Идти уже недалеко. Я поравнялся с обителью нашего банкира Дэна Виллоуби — этакая огромная скучная махина из кирпича, с первого взгляда всякий догадается, что в таком доме может жить только тип вроде Дэниела Виллоуби. Напротив, на углу, дом старика Перкинса. С неделю назад сюда въехали новые жильцы. Это один из немногих домов у нас, в Милвилле, которые сдаются внаем, и обитатели его меняются чуть не каждый год. Никто даже не дает себе труда с ними знакомиться — охота время тратить! А дальше, в конце улицы, живет доктор Фабиан.
Еще несколько минут — и я буду у себя, в доме с продырявленной насквозь крышей, в пустых гулких комнатах, наедине с вопросом, на который нет ответа, а за оградой будут меня подстерегать подозрительность и ненависть всего Милвилла.
На той стороне улицы хлопнула дверь, кто-то, громко топая, бежал по веранде.

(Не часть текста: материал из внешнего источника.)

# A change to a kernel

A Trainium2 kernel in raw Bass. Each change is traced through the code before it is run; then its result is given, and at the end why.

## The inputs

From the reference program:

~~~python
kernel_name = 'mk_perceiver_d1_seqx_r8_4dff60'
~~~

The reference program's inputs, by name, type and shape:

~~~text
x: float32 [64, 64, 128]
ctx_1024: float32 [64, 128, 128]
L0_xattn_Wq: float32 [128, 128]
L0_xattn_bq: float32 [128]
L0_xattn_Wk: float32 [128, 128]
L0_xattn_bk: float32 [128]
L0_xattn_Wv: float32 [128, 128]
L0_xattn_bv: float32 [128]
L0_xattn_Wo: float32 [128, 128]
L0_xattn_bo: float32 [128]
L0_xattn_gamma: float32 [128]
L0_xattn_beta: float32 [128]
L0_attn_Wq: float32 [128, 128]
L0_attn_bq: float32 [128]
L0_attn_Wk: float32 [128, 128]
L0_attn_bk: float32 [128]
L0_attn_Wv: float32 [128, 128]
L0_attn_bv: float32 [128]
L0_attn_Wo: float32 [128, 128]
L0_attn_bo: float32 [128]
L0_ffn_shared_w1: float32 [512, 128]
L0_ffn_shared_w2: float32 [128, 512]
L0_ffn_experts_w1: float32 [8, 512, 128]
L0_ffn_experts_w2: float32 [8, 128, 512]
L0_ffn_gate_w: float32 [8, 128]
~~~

И тотчас раздался крик:
— Уолли, нас хотят бомбить! Сказали по телевизору!
Из темноты приподнялась большая сутулая тень — кто-то лежал на траве или на низко, у самой земли, расставленном шезлонге, я и не видал его, пока он не вскинулся на крик.
В горле у него булькало, он силился что-то сказать и не мог.
— Экстренное сообщение! — кричал тот, с веранды. — Сейчас передают! По телевизору!
Второй, с шезлонга, вскочил и кинулся в дом.
И я тоже кинулся бежать. Домой, во весь дух, не думая, не рассуждая, — ноги сами несли меня.
Я-то думал, у меня еще есть немного времени, а времени нет. Не ждал я, что слух разнесется так быстро.
Потому что это сообщение наверняка только еще слух: предполагается, что могут бомбить… говорят, что в самом крайнем случае на Милвилл, может быть, сбросят бомбу… Но для нас тут разницы нет. Милвиллцам все едино: они не станут разбирать, где слухи, а где факты.
Только этого и не хватало, чтоб ненависть сорвалась с цепи. И все обрушится на меня да, пожалуй, на Джералда Шервуда… будь сейчас в Милвилле Шкалик, досталось бы и ему.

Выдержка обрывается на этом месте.